Then again, I had to get away from my new unwanted friend first, which would be a challenge considering we’d have to share space until the storm ended.

It could take minutes, hours, or days.

I’d only stashed enough food and water for one person for one week, so if it took days, we’d be in trouble.

The bounty hunter joined me, and I eased down the steps once certain he wouldn’t take a lethal tumble to the steel door below. At the bottom, I felt around for the hatch wheel, grabbed hold, and turned until the door popped open.

Light spilled into the staircase from the luminescent moss I’d cultivated on the walls, barely bright enough to guide my way to the crank-powered lamp. I sat on the concrete floor and went to work charging the device. It’d only last for a few hours before I’d have to charge it again, but it would give me a chance to set up my home away from home.

The bounty hunter entered, closed the steel door, and whistled at my shelter. “I definitely stand corrected. Your file didn’t mention you have a good cellar. You’re listed as a vagrant.”

I scowled; unless rich, wealthy, or a hell of a lot braver than I was, everyone in the Alley counted as a vagrant. We went where the storms were least likely to strike, although there were few places left safe from the weather’s fury.
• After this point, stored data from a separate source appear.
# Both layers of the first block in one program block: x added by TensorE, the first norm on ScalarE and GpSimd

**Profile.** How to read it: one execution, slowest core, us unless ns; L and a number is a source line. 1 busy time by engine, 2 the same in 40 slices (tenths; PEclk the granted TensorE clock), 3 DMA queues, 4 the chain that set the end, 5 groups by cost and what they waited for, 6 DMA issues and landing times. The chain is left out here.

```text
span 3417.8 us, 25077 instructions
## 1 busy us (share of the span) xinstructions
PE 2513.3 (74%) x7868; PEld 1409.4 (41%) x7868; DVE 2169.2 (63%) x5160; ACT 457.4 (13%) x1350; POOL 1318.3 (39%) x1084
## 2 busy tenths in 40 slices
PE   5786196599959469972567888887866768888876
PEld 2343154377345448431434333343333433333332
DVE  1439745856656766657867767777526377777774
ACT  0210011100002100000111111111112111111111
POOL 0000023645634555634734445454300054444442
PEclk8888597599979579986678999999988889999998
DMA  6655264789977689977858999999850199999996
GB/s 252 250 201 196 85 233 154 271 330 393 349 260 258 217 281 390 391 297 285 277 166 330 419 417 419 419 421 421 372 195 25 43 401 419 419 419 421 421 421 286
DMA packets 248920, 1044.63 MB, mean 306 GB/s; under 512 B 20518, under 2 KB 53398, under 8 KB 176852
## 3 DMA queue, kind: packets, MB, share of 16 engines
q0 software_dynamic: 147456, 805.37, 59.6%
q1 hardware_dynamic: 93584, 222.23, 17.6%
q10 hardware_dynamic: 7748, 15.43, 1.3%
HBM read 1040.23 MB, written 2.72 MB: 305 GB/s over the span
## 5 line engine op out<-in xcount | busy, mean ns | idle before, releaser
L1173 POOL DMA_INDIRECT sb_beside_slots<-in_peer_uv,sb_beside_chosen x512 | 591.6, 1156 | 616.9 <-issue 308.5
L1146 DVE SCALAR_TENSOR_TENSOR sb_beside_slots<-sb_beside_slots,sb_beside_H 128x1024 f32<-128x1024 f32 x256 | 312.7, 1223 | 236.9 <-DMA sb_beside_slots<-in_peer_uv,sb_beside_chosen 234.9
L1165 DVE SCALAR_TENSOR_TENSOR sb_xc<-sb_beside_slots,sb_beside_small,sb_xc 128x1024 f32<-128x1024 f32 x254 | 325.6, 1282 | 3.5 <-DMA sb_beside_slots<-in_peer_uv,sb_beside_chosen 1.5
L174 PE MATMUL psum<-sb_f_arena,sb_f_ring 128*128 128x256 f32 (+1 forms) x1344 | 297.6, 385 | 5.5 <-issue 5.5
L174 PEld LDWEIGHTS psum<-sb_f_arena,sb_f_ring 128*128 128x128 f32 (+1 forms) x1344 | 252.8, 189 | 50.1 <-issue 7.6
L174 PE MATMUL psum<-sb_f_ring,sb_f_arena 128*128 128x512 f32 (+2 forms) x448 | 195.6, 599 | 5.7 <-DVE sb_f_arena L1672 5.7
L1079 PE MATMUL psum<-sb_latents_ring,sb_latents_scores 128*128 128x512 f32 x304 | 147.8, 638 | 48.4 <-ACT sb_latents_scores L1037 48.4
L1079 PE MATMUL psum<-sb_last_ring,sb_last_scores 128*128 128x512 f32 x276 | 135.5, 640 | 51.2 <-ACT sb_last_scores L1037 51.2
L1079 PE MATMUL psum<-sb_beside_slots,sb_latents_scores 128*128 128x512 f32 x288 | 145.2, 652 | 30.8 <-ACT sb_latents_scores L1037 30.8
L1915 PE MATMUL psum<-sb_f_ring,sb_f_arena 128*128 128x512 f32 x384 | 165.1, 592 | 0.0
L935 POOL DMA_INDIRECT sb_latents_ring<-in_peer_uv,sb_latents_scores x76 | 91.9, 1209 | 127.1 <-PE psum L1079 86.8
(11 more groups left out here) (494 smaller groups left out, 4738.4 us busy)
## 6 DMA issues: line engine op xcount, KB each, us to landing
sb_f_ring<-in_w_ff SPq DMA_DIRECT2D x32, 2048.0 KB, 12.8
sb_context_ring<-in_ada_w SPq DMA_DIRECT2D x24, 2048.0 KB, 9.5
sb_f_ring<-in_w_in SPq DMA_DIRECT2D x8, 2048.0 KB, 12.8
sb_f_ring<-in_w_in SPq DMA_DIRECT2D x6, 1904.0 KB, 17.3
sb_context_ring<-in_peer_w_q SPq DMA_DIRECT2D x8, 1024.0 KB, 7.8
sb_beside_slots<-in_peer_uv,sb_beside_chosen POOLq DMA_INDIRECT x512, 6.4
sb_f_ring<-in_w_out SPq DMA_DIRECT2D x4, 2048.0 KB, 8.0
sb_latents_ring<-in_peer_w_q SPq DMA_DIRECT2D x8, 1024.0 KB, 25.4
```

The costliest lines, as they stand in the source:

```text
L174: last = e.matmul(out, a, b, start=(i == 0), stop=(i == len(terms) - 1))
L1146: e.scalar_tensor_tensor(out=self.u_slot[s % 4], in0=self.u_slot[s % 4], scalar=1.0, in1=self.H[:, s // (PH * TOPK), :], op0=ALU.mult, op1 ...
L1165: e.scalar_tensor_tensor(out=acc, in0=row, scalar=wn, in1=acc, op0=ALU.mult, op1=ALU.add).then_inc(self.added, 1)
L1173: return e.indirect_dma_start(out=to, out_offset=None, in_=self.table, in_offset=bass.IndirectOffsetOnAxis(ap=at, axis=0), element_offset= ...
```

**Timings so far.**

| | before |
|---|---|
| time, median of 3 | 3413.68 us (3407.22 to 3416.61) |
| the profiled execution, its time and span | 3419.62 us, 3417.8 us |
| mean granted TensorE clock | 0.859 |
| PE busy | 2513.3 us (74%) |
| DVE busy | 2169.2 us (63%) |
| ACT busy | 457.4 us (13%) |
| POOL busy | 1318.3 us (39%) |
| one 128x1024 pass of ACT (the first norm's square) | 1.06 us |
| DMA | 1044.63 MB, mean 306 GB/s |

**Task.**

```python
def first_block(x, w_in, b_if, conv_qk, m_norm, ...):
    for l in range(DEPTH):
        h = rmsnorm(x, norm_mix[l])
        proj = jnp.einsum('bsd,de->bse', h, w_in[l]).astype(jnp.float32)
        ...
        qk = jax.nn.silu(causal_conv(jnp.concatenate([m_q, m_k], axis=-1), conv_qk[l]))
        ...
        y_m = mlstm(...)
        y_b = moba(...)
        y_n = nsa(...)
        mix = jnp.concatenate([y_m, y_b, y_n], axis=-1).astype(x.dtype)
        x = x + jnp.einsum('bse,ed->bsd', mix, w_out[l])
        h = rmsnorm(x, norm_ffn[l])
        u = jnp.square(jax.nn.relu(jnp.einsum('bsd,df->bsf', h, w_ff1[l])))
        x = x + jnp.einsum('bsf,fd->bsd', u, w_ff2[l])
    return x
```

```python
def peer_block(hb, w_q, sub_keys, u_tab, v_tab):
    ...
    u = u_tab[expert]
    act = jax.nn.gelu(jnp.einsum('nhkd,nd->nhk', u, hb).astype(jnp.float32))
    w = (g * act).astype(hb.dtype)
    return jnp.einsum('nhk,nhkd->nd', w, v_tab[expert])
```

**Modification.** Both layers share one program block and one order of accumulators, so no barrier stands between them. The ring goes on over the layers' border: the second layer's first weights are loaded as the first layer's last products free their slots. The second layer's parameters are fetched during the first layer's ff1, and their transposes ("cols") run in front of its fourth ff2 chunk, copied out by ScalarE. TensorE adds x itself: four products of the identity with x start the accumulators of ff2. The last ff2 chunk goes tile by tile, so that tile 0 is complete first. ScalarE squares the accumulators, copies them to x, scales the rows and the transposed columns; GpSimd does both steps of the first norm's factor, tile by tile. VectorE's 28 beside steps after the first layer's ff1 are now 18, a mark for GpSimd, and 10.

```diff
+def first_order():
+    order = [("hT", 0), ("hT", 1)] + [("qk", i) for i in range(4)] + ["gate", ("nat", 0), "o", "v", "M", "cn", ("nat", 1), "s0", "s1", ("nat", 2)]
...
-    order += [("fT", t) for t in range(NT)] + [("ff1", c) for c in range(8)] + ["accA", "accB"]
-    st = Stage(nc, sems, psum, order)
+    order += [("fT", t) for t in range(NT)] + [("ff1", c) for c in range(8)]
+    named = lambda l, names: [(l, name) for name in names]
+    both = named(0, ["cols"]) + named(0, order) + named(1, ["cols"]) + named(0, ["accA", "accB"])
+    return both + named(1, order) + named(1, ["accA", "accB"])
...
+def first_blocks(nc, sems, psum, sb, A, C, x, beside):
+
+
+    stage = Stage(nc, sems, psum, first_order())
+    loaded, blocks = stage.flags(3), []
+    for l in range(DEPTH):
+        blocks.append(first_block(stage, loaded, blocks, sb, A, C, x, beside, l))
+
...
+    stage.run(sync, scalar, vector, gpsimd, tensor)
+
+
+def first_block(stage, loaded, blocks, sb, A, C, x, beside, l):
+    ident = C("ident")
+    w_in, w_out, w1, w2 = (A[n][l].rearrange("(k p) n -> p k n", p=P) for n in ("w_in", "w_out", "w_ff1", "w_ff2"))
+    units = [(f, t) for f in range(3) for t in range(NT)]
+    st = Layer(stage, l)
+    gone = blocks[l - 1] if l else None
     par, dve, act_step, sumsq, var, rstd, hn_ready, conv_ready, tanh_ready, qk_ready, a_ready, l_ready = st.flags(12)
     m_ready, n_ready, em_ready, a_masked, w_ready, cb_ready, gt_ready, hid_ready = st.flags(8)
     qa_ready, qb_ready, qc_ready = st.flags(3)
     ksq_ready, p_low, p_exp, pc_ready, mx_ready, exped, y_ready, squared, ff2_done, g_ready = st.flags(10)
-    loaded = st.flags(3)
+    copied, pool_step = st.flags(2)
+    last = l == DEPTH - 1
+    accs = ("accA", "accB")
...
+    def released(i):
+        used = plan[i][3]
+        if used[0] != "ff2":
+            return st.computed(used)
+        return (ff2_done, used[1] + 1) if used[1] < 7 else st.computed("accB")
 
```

If I’d been thinking, I would’ve taken him an extra block down the road to a shallower cellar, although I had no idea if it’d survive through an entire swarm of twisters. Sighing, I kept cranking on the lamp. “Who isn’t a vagrant here?” I finally asked, aware of him waiting for an answer.

“Those who live in Asylum.”

Asylum. The rich, the famous, and the powerful received invitations from its lord and master, Benedict Mansfield. He’d bought the land rights beneath Tulsa’s city center, digging deep and converting the sandstone and the underlying limestone into habitable space. I’d given up figuring out how people could live underground long ago; they did, and everyone with a grain of sense and a desire to survive wanted to live in Asylum.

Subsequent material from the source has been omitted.